De Europese Unie telde vorig jaar een recordaantal inwoners (450,4 miljoen), doordat netto-immigratie voor het vierde achtereenvolgende jaar de natuurlijke bevolkingskrimp compenseerde. Die demografische dynamiek ligt mede ten grondslag aan de economische bijdragen van buitenlandse arbeidskrachten.
Tegelijk heeft de groei van migratie tot politieke spanning geleid: onvrede onder lokale kiezers heeft ruimte gecreëerd voor extreemrechtse partijen en heeft regeringen doen besluiten immigratie te beperken.
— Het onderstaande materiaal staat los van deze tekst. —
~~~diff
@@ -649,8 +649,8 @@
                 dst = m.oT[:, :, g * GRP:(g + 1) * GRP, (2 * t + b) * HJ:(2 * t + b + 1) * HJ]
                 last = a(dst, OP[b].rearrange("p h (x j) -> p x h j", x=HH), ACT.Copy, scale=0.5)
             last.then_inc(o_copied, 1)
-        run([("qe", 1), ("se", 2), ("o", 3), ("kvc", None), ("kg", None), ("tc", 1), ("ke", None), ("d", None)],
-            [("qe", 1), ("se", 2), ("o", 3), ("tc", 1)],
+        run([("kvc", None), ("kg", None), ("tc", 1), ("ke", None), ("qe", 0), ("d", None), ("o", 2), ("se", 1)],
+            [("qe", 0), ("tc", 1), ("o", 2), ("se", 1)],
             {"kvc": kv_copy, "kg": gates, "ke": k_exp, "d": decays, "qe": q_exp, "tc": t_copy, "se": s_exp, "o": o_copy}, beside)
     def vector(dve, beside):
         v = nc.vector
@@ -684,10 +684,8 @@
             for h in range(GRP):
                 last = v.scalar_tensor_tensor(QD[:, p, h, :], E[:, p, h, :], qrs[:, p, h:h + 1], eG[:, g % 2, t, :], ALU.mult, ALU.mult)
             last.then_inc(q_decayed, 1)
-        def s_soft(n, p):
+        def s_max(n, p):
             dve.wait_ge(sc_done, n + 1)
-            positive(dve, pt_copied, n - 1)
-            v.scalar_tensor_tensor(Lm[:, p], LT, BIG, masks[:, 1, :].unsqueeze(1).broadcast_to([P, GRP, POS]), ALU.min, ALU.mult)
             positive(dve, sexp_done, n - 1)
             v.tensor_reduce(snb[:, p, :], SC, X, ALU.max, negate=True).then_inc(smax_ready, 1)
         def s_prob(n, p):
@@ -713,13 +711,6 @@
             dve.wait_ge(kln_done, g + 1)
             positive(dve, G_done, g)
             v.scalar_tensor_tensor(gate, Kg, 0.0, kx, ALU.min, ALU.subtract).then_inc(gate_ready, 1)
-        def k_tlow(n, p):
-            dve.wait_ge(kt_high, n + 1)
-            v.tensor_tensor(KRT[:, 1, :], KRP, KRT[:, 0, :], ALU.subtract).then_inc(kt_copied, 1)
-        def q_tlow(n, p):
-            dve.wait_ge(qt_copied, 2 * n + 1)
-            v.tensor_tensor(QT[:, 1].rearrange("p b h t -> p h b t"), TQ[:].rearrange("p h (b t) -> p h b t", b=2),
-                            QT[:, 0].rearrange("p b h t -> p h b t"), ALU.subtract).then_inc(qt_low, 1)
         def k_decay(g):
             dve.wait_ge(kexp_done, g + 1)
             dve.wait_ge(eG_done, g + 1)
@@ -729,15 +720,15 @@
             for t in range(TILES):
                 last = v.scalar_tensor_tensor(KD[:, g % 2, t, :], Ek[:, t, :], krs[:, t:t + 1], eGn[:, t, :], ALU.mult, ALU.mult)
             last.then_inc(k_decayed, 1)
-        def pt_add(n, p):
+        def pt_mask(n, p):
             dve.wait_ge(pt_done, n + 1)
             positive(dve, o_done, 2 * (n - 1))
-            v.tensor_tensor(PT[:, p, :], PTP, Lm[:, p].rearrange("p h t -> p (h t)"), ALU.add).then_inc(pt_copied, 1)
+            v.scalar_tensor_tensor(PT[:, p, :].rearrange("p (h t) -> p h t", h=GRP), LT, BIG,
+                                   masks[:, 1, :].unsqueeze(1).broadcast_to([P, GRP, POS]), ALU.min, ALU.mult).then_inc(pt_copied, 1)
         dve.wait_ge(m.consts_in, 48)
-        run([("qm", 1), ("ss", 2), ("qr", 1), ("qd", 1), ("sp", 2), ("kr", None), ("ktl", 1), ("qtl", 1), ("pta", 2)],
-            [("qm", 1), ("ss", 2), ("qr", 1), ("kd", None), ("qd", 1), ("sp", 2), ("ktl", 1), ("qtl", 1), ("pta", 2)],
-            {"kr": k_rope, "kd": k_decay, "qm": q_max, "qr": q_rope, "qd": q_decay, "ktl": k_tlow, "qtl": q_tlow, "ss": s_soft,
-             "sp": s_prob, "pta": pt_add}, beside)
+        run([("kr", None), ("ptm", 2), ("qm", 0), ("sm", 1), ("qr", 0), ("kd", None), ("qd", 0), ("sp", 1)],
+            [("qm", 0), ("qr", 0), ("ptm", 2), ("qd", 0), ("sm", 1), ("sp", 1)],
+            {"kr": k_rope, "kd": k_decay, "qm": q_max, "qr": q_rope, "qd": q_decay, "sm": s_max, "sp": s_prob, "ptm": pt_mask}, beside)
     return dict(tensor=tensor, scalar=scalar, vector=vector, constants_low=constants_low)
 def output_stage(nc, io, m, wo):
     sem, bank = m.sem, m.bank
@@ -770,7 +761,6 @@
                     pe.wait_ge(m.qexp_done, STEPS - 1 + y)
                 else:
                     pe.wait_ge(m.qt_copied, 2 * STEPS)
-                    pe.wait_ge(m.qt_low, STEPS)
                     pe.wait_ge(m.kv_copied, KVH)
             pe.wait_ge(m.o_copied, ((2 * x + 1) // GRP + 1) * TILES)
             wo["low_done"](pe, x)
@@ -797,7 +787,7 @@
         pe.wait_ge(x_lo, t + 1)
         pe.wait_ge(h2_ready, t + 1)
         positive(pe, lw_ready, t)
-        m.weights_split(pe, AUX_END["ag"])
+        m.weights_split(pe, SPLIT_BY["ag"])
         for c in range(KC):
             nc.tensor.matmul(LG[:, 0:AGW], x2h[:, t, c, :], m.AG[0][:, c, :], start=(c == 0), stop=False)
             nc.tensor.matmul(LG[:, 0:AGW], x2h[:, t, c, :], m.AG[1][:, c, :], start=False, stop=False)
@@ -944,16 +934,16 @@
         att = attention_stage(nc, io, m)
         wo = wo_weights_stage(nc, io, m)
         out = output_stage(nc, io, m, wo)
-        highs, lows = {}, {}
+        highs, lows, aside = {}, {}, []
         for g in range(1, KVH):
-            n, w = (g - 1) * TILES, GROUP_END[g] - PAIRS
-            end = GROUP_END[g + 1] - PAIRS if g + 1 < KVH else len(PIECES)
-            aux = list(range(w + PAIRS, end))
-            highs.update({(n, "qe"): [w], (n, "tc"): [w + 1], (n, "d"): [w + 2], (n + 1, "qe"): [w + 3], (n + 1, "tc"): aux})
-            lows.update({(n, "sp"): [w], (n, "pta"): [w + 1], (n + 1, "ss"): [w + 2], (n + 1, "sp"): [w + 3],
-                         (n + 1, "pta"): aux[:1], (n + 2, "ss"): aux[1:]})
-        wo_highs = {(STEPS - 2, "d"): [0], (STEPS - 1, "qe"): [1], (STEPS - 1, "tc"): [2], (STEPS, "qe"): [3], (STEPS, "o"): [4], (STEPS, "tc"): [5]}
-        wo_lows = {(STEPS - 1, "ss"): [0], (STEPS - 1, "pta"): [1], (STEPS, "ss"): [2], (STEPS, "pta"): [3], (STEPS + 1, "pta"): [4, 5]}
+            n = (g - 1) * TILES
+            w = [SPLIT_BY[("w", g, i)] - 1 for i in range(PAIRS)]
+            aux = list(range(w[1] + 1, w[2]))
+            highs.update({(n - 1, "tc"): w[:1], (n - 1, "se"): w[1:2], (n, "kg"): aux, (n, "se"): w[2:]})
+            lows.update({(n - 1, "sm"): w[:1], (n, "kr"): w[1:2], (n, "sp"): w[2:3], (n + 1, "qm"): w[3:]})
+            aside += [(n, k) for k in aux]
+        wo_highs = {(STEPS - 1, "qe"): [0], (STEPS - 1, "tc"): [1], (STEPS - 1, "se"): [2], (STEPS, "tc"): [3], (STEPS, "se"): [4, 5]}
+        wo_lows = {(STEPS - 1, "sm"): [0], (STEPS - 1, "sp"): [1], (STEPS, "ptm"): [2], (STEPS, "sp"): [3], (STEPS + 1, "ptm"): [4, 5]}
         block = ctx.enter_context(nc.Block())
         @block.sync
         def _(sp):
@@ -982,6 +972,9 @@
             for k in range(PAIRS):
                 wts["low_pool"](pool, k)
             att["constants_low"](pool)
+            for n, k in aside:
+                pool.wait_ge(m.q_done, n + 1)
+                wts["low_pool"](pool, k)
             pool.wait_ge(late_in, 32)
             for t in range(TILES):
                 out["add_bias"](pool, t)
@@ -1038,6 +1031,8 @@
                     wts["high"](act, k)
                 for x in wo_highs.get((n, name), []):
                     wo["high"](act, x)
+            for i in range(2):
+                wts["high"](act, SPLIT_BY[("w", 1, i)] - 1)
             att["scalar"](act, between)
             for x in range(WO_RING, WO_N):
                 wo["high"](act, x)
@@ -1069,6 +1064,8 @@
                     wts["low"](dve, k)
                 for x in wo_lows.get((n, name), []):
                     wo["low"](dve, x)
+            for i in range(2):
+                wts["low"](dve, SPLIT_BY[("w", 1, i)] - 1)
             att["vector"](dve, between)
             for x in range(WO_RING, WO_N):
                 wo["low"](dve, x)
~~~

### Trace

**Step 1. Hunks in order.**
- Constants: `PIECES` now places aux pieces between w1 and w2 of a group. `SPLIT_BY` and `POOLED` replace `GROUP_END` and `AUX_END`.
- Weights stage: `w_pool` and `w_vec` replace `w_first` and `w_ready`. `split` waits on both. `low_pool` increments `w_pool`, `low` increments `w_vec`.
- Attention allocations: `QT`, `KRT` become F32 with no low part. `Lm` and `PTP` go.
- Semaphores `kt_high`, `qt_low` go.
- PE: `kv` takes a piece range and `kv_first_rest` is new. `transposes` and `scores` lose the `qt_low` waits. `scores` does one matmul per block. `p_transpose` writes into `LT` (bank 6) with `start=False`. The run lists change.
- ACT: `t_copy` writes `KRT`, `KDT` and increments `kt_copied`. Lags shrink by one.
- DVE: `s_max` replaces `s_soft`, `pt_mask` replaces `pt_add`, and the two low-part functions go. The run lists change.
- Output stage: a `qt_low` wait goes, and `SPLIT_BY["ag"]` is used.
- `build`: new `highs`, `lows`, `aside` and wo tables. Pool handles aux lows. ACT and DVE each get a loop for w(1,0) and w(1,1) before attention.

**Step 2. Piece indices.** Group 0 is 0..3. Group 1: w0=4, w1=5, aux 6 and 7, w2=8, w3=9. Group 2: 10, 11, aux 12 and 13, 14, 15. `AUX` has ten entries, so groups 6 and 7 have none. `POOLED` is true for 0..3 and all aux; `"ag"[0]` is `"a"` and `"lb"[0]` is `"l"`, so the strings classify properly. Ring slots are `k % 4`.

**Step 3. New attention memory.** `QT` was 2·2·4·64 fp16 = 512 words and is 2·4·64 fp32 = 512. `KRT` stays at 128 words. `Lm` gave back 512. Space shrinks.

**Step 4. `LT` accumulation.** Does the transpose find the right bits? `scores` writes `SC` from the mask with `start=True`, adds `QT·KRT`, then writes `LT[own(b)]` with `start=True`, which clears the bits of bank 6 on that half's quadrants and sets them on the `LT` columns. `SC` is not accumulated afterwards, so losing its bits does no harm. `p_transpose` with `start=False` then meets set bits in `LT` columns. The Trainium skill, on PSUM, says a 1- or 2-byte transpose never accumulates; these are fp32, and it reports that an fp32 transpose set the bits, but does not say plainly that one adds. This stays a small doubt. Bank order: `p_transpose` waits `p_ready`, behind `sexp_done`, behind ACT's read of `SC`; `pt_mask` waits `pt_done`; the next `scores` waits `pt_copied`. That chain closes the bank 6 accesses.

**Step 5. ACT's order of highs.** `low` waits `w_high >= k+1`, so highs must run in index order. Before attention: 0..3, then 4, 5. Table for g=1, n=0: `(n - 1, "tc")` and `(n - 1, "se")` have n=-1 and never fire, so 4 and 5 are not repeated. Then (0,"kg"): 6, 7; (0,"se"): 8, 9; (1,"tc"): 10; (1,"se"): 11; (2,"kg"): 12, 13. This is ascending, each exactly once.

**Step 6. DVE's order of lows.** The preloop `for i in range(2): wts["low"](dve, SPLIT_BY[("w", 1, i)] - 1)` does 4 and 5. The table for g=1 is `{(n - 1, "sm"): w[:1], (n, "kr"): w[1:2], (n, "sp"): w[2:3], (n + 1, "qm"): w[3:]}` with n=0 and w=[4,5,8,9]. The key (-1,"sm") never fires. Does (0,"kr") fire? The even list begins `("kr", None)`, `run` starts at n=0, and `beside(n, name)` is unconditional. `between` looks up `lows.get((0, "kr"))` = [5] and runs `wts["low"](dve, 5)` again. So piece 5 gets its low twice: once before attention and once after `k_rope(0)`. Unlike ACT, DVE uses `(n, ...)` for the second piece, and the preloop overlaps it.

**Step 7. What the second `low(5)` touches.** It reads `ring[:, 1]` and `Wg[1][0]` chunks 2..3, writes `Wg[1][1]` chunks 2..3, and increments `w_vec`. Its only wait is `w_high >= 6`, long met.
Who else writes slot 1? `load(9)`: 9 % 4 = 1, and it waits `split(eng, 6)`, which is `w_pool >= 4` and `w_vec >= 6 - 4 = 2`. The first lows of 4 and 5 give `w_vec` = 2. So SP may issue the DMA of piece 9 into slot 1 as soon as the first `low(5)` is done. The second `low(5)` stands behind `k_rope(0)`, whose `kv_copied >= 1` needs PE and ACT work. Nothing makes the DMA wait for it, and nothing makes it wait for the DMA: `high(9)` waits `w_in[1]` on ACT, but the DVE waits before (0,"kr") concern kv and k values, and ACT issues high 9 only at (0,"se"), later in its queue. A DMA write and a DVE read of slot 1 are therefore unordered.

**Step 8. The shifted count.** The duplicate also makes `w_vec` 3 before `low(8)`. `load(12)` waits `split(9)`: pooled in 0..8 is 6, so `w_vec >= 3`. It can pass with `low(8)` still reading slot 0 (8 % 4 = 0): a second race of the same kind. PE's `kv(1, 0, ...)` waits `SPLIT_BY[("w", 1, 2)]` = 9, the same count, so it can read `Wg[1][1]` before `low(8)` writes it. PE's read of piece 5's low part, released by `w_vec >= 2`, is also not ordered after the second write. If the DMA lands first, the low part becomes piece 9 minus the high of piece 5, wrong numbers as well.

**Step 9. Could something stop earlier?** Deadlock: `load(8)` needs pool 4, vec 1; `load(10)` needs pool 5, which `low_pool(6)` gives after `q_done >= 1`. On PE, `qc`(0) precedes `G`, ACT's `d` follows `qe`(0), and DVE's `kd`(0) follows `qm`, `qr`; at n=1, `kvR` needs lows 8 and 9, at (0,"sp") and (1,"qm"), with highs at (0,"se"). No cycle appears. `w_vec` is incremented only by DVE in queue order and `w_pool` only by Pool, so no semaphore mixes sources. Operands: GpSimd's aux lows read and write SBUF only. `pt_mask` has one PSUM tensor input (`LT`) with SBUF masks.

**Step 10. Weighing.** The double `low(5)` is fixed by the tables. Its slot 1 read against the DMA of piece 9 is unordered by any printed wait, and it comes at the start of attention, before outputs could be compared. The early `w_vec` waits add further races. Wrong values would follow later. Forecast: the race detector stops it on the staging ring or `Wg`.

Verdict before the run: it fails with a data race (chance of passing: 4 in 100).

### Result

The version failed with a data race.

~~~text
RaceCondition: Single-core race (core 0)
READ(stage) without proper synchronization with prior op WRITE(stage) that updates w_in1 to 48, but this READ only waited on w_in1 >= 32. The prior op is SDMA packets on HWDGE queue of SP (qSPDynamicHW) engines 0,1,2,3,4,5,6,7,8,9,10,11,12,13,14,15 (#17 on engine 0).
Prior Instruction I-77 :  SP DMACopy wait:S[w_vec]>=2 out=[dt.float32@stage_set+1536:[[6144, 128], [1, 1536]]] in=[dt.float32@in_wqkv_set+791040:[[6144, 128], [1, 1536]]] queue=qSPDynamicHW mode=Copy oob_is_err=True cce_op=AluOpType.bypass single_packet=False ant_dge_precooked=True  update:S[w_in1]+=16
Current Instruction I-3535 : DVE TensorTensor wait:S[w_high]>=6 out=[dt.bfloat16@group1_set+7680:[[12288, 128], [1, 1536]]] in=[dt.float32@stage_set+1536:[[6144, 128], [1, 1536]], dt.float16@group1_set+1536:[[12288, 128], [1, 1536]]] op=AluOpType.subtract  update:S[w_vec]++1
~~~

Als voorbeelden noemt het artikel dat de nieuwe Duitse regering programma’s voor gezinshereniging en hervestiging opschortte, en dat in de Verenigde Staten het beleid onder president Trump is aangescherpt met meer arrestaties van ongedocumenteerden en intrekking van juridische status voor tienduizenden migranten.
Kortom: migratie bleek de laatste jaren een belangrijke buffer voor de arbeidsmarkt en economische output in de eurozone, maar de maatschappelijke en politieke reacties op die ontwikkeling leiden tot toenemende restricties en debat over toekomstig migratiebeleid.